To guide the decision, we need to understand how many rooms the department needs at a time. We could probably look at an average (multiply total patient arrivals by average length of stay) over the past year or two, but we are trying to predict future need over many years, with potentially changing conditions. Our past data will contain seasonal patterns, as well as long-term trends related to the overall community and our relative market share. Separating these effects from each other in order to build a forecast could require years of internal data to sort out. There could be too many variables to control for, and we would find ourselves in a similar position to the marketing-driven effort discussed above, and we’d fail the same data tests. The information we have internally isn’t enough.

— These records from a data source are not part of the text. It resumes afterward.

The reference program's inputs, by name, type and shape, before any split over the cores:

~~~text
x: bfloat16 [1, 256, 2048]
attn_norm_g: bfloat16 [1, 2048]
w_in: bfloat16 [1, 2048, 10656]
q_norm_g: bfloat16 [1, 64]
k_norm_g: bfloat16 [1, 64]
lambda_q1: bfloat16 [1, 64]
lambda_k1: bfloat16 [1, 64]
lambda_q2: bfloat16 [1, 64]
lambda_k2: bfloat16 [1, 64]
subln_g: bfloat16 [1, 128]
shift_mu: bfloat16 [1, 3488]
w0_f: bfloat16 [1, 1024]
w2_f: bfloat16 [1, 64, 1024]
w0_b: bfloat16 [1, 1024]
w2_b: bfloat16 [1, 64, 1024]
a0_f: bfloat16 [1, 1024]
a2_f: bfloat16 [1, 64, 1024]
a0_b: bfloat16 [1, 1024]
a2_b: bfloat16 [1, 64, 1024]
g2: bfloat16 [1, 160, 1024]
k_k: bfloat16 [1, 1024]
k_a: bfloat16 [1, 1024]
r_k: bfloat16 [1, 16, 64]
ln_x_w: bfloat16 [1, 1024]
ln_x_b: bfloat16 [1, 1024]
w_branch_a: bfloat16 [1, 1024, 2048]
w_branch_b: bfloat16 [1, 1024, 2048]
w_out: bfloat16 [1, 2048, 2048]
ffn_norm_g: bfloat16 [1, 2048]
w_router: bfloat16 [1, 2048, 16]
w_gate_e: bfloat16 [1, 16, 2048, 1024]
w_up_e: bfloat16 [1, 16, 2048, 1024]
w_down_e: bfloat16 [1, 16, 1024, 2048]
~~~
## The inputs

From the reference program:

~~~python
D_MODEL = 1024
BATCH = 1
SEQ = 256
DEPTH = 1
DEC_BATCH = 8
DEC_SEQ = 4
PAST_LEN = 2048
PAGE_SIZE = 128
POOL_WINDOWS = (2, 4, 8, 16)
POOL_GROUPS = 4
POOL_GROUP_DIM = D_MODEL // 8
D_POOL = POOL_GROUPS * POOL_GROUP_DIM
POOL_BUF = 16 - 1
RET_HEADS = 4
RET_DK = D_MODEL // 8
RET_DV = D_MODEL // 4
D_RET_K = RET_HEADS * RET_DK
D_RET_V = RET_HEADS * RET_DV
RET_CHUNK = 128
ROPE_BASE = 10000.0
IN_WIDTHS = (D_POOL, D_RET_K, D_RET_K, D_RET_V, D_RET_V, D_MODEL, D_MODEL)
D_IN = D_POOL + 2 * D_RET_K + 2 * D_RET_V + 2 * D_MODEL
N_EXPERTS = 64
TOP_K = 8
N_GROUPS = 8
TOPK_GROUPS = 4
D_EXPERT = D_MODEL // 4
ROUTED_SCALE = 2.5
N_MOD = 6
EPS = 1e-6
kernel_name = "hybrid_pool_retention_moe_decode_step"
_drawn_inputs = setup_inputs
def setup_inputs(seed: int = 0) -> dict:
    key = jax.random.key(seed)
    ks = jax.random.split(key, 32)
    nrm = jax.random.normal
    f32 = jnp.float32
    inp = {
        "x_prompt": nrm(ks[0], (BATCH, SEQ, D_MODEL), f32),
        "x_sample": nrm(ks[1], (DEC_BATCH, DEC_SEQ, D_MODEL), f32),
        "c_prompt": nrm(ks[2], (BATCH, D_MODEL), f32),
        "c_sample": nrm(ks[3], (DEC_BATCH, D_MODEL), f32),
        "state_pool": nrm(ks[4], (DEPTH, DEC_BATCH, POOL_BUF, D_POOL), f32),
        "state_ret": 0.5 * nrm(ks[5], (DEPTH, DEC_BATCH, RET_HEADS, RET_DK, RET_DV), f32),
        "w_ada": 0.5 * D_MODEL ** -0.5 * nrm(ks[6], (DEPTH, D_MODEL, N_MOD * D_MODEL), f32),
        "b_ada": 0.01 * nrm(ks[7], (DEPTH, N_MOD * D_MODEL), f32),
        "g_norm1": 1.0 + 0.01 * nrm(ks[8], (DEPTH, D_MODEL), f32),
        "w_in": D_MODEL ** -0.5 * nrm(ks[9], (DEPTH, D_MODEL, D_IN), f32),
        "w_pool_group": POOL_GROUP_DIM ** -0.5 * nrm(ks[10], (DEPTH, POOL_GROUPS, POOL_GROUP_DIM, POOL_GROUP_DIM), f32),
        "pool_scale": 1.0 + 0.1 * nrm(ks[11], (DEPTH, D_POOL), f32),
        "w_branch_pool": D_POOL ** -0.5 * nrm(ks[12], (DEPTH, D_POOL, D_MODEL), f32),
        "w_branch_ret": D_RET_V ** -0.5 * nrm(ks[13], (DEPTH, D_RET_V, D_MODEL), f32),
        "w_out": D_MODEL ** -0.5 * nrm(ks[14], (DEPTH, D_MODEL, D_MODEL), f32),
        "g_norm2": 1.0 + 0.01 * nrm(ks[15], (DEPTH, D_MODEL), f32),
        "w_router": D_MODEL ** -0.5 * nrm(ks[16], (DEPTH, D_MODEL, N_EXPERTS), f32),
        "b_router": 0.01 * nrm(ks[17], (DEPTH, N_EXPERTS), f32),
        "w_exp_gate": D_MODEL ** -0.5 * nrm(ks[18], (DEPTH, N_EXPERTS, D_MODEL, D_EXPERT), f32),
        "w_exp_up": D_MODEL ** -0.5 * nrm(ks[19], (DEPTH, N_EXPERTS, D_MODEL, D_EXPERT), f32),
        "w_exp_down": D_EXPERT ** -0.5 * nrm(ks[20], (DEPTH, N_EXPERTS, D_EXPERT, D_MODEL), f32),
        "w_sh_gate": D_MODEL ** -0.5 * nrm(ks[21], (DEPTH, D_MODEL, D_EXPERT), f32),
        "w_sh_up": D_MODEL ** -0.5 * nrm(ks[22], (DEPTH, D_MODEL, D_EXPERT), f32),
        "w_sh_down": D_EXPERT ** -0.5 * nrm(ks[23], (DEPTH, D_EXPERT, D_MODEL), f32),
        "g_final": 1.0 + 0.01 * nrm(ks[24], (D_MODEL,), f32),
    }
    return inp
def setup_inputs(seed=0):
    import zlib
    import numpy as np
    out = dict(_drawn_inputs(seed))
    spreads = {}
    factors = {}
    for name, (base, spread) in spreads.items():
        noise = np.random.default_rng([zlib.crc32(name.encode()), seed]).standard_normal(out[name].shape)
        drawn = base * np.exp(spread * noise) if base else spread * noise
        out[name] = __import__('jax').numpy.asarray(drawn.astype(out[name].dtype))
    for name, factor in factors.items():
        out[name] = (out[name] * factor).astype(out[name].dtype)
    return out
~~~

Instead, we’ll project the need for emergency space from more causal variables. Nearly all our patients come from within this local area (let’s say a county), and government data is available to show population and aging trends by geography. In the health care industry, there are groups collecting data on total utilization of various hospital resources by age bracket. Combined, these data sets can give us both past and future estimates of total emergency room visits within the county. Now we layer in our own data on usage over the last few years to understand our market share and any changes thereof. Instead of just projecting our patient count data forward, we can now use our market share trends against the larger trends (with their greater statistical heft) and estimate total patient volume with greater confidence.
Once we have estimated arrivals, we can combine with other operational metrics such as length of stay to build a Monte Carlo4 model that will simulate future needs. We’ll again skip the specific math for this article, but you can model how often the “Nth” room in the department is needed. If built appropriately, this alternative would even allow us to use the recent internal occupancy data as a validation set, increasing confidence in the model. With knowledge of how often each room will be used, our team can use financial metrics and determine that either (a) the department can get by just fine with only the 30 existing high-quality rooms, (b) it absolutely needs to upgrade for a total of 40 (or more) to serve the community, or (c) something in between. Some cost and revenue estimates, requiring additional data, can help to decide whether an investment is appropriate.
Ultimately, we believe in the value of data and analytics to drive strategic decision-making, but recognize that value comes only from high-quality data and good analytics. To give yourself the best chance of success, you first have to ensure that your data collection is consistent, accurate, reliable, and meaningful. Having achieved that, don’t just ask a preformed question—make sure you understand what information the data can tell you. With that information in hand, when faced with critical strategic business problems, you can develop key insights to guide your decisions.
All of these steps are not single-use processes, nor are they limited to individual departments. The more they are adopted at all levels of your organization, the better. Quality data and analytics will support continuous improvement and better decisions. And with these practices in place, when conditions change (whether it’s sudden and dramatic during a pandemic or more mundane), you’ll be more prepared to respond appropriately and maximize your chance of success.